-- PROBLEM REQUIREMENTS --
A full, exact copy of the records below is the required answer.

-- RECORDS FOR THE TASK --

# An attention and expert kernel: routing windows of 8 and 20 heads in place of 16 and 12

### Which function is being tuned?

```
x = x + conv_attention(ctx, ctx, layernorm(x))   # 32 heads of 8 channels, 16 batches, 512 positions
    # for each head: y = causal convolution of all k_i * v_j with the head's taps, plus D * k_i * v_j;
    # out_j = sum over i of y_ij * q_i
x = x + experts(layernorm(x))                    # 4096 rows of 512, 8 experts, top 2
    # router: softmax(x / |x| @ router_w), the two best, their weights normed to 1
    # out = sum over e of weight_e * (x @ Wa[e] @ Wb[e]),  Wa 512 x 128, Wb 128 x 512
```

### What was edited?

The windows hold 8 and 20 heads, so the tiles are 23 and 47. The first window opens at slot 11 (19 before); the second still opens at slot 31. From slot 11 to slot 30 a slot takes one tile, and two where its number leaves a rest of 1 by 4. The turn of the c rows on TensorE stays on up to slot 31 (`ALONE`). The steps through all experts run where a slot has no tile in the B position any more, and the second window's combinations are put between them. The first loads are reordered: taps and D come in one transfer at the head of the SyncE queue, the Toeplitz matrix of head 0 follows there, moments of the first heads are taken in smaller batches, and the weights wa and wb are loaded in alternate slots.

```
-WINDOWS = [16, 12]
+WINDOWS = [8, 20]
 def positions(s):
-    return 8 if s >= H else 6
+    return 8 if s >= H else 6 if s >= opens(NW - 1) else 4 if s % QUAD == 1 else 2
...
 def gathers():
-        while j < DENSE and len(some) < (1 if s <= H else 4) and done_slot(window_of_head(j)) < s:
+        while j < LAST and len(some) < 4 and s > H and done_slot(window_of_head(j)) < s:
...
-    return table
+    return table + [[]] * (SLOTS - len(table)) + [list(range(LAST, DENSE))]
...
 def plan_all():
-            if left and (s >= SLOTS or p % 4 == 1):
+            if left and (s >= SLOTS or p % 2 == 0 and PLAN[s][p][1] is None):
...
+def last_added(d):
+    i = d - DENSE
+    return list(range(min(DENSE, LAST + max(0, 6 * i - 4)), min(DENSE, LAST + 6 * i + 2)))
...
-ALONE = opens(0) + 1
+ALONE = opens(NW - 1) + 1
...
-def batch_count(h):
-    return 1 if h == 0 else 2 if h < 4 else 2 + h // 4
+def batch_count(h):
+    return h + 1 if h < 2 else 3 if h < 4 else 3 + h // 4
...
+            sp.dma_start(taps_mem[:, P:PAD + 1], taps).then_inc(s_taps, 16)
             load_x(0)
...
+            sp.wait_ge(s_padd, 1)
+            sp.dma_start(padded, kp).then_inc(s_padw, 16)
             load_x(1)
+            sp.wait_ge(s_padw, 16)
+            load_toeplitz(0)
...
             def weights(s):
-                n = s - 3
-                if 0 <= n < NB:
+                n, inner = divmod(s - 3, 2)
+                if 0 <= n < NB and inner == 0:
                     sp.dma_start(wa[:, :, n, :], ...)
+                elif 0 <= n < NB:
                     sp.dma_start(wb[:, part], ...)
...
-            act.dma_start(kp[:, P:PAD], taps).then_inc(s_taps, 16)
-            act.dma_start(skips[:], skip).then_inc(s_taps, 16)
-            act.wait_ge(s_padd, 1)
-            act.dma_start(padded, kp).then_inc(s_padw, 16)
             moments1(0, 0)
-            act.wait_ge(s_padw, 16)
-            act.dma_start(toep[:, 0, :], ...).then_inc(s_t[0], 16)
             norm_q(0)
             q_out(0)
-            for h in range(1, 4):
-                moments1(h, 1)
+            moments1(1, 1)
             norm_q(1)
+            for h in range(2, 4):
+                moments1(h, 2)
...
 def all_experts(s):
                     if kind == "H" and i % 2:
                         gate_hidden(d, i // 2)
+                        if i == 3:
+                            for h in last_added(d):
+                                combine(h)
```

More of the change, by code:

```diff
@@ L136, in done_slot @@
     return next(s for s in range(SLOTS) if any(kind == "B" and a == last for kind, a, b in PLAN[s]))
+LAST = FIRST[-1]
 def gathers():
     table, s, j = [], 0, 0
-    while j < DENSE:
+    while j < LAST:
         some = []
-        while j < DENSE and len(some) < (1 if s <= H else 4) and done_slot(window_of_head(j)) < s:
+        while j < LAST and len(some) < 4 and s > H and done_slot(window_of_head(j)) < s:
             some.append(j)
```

-- ANSWER AREA --
# An attention and expert kernel: routing windows of 8 and 20 heads in place of 16 and 12

### Which function is being tuned?

```
x = x + conv_attention(ctx, ctx, layernorm(x))   # 32 heads of 8 channels, 16 batches, 512 positions
    # for each head: y = causal convolution of all k_i * v_j with the head's taps, plus D * k_i * v_j;
    # out_j = sum over i of y_ij * q_i
x = x + experts(layernorm(x))                    # 4096 rows of 512, 8 experts, top 2
    # router: softmax(x / |x| @ router_w), the two best, their weights normed to 1
    # out = sum over e of weight_e * (x @ Wa[e] @ Wb[e]),  Wa 512 x 128, Wb 128 x 512
```

### What was edited?

The windows hold 8 and 20 heads, so the tiles are 23 and 47. The first window opens at slot 11 (19 before); the second still opens at slot 31. From slot 11 to slot 30 a slot takes one tile, and two where its number leaves a rest of 1 by 4. The turn of the c rows on TensorE stays on up to slot 31 (`ALONE`). The steps through all experts run where a slot has no tile in the B position any more, and the second window's combinations are put between them. The first loads are reordered: taps and D come in one transfer at the head of the SyncE queue, the Toeplitz matrix of head 0 follows there, moments of the first heads are taken in smaller batches, and the weights wa and wb are loaded in alternate slots.

```
-WINDOWS = [16, 12]
+WINDOWS = [8, 20]
 def positions(s):
-    return 8 if s >= H else 6
+    return 8 if s >= H else 6 if s >= opens(NW - 1) else 4 if s % QUAD == 1 else 2
...
 def gathers():
-        while j < DENSE and len(some) < (1 if s <= H else 4) and done_slot(window_of_head(j)) < s:
+        while j < LAST and len(some) < 4 and s > H and done_slot(window_of_head(j)) < s:
...
-    return table
+    return table + [[]] * (SLOTS - len(table)) + [list(range(LAST, DENSE))]
...
 def plan_all():
-            if left and (s >= SLOTS or p % 4 == 1):
+            if left and (s >= SLOTS or p % 2 == 0 and PLAN[s][p][1] is None):
...
+def last_added(d):
+    i = d - DENSE
+    return list(range(min(DENSE, LAST + max(0, 6 * i - 4)), min(DENSE, LAST + 6 * i + 2)))
...
-ALONE = opens(0) + 1
+ALONE = opens(NW - 1) + 1
...
-def batch_count(h):
-    return 1 if h == 0 else 2 if h < 4 else 2 + h // 4
+def batch_count(h):
+    return h + 1 if h < 2 else 3 if h < 4 else 3 + h // 4
...
+            sp.dma_start(taps_mem[:, P:PAD + 1], taps).then_inc(s_taps, 16)
             load_x(0)
...
+            sp.wait_ge(s_padd, 1)
+            sp.dma_start(padded, kp).then_inc(s_padw, 16)
             load_x(1)
+            sp.wait_ge(s_padw, 16)
+            load_toeplitz(0)
...
             def weights(s):
-                n = s - 3
-                if 0 <= n < NB:
+                n, inner = divmod(s - 3, 2)
+                if 0 <= n < NB and inner == 0:
                     sp.dma_start(wa[:, :, n, :], ...)
+                elif 0 <= n < NB:
                     sp.dma_start(wb[:, part], ...)
...
-            act.dma_start(kp[:, P:PAD], taps).then_inc(s_taps, 16)
-            act.dma_start(skips[:], skip).then_inc(s_taps, 16)
-            act.wait_ge(s_padd, 1)
-            act.dma_start(padded, kp).then_inc(s_padw, 16)
             moments1(0, 0)
-            act.wait_ge(s_padw, 16)
-            act.dma_start(toep[:, 0, :], ...).then_inc(s_t[0], 16)
             norm_q(0)
             q_out(0)
-            for h in range(1, 4):
-                moments1(h, 1)
+            moments1(1, 1)
             norm_q(1)
+            for h in range(2, 4):
+                moments1(h, 2)
...
 def all_experts(s):
                     if kind == "H" and i % 2:
                         gate_hidden(d, i // 2)
+                        if i == 3:
+                            for h in last_added(d):
+                                combine(h)
```

More of the change, by code:

```diff
@@ L136, in done_slot @@
     return next(s for s in range(SLOTS) if any(kind == "B" and a == last for kind, a, b in PLAN[s]))
+LAST = FIRST[-1]
 def gathers():
     table, s, j = [], 0, 0
-    while j < DENSE:
+    while j < LAST:
         some = []
-        while j < DENSE and len(some) < (1 if s <= H else 4) and done_slot(window_of_head(j)) < s:
+        while j < LAST and len(some) < 4 and s > H and done_slot(window_of_head(j)) < s:
             some.append(j)
```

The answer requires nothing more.